(Data for review):
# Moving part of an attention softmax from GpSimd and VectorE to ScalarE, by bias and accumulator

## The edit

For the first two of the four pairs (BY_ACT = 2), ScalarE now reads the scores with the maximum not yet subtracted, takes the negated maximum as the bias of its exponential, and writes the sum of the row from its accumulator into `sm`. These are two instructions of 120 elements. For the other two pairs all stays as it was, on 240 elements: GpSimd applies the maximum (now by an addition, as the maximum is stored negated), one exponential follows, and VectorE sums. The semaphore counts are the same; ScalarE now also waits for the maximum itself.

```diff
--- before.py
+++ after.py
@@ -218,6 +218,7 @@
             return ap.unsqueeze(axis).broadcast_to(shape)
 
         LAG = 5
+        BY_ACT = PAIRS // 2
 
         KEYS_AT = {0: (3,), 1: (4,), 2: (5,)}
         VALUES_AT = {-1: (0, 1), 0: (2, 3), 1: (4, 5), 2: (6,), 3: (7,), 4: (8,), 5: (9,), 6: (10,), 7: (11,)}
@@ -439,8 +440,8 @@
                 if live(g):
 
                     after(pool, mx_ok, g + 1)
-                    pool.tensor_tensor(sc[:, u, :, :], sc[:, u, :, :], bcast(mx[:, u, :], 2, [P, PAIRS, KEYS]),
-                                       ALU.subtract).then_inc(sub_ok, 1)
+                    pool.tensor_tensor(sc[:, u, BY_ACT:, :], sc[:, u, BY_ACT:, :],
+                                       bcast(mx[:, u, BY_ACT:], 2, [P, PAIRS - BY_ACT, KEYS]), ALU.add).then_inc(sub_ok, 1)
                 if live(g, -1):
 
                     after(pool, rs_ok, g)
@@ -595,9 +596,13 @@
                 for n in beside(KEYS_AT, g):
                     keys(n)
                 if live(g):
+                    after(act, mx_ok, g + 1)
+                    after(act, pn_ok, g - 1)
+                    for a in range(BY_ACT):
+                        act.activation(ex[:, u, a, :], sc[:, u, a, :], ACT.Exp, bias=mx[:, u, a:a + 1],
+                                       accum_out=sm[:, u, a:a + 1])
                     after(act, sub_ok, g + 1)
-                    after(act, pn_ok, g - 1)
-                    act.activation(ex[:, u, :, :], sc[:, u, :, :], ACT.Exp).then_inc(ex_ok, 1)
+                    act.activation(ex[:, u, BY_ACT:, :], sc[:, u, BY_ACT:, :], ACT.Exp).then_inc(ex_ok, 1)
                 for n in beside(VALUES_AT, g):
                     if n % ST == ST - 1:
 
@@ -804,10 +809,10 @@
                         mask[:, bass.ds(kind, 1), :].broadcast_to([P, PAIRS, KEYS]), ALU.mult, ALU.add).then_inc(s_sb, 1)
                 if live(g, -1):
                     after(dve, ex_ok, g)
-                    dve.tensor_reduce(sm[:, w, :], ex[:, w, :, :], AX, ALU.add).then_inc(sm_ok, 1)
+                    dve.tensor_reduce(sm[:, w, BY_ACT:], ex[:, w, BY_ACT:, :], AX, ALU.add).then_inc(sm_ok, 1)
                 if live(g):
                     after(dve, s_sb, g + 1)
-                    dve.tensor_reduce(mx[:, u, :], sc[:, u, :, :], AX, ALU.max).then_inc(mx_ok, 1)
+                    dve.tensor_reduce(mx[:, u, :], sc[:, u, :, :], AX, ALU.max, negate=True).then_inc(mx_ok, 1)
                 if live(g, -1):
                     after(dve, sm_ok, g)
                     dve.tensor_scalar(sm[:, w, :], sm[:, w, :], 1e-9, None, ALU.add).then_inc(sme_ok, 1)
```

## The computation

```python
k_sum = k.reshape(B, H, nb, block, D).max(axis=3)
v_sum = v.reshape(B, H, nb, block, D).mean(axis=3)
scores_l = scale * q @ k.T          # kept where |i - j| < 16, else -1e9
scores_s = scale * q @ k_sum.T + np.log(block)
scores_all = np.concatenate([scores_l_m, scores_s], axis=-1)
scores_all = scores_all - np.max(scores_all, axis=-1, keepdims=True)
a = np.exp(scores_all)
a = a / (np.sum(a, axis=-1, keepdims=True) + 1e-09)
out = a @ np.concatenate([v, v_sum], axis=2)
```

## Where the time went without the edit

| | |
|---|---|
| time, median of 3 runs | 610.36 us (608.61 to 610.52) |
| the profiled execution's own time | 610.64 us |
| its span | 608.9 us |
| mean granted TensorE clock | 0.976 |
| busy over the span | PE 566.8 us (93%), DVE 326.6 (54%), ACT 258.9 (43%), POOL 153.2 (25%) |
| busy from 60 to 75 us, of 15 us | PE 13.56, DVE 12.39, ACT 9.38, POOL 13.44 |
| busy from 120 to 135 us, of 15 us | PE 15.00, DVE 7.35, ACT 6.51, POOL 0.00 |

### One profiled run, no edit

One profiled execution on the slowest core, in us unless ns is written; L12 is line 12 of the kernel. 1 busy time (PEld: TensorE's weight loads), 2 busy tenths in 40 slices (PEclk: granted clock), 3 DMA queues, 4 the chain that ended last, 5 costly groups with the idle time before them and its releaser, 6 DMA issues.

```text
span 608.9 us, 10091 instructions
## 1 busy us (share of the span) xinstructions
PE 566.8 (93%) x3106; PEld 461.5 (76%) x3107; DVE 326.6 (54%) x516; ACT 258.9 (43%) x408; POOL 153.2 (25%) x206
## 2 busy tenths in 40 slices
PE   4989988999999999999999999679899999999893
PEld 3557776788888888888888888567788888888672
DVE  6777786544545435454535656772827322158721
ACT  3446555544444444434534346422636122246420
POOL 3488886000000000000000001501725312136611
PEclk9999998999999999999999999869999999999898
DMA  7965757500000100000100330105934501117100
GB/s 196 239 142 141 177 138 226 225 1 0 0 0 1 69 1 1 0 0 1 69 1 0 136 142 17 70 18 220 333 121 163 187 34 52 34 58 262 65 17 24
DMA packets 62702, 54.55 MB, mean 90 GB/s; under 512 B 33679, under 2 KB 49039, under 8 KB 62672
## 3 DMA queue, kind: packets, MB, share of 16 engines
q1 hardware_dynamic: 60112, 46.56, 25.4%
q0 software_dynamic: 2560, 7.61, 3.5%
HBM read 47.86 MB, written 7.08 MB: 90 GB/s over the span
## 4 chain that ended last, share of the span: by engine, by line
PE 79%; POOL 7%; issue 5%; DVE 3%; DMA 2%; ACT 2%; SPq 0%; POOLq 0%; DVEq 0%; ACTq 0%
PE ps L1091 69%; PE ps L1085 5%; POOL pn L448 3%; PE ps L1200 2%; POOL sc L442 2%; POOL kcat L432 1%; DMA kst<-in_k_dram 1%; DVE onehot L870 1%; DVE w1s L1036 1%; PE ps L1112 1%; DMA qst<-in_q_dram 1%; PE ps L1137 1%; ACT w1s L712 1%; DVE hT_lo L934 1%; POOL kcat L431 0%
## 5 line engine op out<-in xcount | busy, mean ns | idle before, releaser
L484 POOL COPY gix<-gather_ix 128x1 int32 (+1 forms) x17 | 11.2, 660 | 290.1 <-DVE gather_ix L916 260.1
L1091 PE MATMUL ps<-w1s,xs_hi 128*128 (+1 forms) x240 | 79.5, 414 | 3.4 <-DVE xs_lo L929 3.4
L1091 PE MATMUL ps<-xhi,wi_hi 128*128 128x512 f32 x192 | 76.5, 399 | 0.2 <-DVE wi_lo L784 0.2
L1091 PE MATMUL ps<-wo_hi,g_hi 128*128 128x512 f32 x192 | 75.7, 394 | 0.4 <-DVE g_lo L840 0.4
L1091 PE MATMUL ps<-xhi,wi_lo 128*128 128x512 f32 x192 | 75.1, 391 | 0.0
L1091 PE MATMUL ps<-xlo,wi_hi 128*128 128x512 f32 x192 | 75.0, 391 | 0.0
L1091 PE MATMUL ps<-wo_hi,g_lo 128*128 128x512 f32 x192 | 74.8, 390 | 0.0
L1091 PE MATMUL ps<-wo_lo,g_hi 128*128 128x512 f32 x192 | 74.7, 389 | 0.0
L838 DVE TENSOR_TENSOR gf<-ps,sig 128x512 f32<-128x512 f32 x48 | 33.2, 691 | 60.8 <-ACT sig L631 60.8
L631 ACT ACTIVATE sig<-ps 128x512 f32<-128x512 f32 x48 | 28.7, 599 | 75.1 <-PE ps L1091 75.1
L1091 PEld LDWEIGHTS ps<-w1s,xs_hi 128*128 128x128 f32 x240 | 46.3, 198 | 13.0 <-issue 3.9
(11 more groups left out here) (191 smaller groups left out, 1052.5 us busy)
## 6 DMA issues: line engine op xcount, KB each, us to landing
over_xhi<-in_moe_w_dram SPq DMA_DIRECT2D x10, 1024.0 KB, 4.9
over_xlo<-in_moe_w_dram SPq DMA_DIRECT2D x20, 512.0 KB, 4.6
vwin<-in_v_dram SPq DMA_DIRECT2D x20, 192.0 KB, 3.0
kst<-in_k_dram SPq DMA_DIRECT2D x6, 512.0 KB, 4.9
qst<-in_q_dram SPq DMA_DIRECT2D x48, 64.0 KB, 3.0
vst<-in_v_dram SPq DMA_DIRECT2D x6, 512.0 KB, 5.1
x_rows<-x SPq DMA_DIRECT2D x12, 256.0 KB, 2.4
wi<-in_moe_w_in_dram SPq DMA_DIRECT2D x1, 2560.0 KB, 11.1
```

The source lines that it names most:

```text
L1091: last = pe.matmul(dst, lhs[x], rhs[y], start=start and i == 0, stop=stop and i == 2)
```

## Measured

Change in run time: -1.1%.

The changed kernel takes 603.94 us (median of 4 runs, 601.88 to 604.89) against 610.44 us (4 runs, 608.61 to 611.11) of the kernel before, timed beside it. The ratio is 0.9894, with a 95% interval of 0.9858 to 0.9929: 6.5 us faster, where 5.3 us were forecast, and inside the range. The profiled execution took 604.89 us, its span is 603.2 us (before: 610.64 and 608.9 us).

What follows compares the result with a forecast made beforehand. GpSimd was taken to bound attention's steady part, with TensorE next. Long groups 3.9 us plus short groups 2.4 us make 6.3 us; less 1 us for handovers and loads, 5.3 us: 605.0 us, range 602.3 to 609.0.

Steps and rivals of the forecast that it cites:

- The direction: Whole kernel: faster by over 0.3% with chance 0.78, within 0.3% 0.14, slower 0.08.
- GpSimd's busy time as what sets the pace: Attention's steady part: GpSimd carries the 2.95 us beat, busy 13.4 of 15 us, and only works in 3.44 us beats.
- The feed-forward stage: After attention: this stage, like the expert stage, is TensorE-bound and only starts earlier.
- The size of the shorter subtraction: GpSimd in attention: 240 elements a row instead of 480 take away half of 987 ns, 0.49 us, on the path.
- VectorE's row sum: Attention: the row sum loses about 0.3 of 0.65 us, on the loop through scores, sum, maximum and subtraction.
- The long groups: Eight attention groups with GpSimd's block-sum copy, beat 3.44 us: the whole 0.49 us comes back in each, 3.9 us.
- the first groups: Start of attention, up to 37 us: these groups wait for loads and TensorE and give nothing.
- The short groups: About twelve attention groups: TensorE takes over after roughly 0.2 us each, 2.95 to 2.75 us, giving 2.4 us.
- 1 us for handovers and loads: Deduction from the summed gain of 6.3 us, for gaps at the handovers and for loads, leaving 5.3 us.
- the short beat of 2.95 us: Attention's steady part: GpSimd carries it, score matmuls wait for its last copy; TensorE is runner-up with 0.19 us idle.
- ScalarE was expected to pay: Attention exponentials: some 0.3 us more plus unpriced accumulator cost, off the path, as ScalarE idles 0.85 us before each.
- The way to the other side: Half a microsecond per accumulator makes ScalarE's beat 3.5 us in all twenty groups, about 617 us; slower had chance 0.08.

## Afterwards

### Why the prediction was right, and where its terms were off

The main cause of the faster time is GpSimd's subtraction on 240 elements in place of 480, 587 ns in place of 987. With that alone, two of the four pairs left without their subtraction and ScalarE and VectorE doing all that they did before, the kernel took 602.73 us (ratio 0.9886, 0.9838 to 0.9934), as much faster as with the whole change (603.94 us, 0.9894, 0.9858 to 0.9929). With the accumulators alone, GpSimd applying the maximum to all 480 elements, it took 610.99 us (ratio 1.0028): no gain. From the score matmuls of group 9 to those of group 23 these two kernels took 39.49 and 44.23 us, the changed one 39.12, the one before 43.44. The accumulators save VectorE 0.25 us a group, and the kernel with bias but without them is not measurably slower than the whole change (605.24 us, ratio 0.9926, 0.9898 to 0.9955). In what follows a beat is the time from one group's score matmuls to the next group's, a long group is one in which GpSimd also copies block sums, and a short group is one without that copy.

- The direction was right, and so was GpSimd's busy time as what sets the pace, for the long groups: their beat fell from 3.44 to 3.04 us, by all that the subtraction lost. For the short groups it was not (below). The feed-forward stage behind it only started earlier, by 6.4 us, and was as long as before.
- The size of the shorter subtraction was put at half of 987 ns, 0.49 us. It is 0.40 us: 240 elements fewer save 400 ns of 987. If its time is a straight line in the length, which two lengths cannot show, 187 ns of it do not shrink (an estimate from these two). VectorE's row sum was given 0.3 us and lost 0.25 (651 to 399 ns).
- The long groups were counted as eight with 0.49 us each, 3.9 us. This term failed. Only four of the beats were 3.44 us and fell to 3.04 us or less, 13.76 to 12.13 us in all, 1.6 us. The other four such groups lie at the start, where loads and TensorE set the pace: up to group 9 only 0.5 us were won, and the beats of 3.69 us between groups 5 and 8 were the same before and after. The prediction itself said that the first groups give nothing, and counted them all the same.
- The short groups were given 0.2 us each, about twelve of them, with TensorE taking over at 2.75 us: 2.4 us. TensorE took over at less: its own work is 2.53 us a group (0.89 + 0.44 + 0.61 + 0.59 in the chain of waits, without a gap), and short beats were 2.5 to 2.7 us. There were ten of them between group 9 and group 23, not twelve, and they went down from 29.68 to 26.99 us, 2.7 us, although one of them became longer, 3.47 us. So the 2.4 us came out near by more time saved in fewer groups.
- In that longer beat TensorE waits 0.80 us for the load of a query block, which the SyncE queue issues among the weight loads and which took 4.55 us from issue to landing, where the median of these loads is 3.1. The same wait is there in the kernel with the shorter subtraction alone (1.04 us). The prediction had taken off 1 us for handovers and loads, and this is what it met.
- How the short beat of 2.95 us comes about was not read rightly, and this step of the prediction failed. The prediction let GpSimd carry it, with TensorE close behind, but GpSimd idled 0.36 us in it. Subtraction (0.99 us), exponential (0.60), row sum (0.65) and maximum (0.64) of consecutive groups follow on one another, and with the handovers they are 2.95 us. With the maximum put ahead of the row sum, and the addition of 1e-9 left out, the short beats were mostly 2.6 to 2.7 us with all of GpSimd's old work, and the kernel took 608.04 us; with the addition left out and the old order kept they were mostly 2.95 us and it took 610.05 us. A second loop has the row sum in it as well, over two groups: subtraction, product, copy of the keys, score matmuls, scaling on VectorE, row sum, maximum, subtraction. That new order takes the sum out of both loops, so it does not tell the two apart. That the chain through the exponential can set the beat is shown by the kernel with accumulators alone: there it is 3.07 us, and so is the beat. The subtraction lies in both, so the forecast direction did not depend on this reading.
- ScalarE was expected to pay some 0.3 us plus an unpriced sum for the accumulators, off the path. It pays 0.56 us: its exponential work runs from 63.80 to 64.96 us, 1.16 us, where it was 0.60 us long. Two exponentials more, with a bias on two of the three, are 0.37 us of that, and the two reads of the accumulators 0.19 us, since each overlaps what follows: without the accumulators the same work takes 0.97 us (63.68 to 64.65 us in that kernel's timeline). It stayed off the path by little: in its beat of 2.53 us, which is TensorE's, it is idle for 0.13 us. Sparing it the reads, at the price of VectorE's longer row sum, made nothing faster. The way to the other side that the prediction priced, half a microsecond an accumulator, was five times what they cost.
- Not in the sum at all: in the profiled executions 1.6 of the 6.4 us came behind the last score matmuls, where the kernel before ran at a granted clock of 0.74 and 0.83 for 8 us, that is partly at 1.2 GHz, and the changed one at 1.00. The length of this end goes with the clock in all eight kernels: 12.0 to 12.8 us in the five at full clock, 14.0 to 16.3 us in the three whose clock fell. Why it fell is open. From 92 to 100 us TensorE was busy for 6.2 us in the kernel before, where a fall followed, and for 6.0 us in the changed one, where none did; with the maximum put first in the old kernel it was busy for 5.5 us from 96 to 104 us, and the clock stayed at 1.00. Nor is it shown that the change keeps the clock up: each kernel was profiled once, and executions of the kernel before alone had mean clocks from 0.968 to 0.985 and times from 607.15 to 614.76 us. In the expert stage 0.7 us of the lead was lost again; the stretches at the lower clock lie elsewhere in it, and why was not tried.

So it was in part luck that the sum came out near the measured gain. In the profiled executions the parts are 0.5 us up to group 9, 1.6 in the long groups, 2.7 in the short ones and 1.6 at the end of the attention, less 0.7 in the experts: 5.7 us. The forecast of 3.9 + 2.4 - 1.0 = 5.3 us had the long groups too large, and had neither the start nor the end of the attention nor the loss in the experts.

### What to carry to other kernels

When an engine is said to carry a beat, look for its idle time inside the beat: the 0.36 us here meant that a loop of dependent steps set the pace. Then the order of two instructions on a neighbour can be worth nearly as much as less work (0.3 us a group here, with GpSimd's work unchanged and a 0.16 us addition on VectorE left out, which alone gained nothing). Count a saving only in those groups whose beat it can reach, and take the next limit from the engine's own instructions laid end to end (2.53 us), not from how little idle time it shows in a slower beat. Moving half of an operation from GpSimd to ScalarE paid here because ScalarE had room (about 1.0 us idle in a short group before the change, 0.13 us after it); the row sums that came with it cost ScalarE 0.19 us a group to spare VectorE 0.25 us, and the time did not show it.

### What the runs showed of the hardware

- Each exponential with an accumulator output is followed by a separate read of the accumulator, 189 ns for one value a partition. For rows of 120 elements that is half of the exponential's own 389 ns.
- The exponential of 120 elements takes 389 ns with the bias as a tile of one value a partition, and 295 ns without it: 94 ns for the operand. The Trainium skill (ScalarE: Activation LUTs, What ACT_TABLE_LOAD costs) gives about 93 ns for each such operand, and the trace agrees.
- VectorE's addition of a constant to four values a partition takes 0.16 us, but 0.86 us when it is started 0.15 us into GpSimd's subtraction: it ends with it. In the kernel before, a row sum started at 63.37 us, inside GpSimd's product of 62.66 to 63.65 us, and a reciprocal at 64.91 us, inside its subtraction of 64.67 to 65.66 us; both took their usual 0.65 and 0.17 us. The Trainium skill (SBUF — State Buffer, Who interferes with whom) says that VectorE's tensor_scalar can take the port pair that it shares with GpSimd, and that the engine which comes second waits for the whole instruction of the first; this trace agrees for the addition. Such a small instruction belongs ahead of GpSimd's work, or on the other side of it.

(What is needed): Reproduce exactly the section above that begins at the line containing "- The feed-forward" and ends at the line containing "- The size of the shorter subtraction: GpSimd", leaving out all other lines.

(Response to the exercise):
- The feed-forward stage: After attention: this stage, like the expert stage, is TensorE-bound and only starts earlier.
- The size of the shorter subtraction: GpSimd in attention: 240 elements a row instead of 480 take away half of 987 ns, 0.49 us, on the path.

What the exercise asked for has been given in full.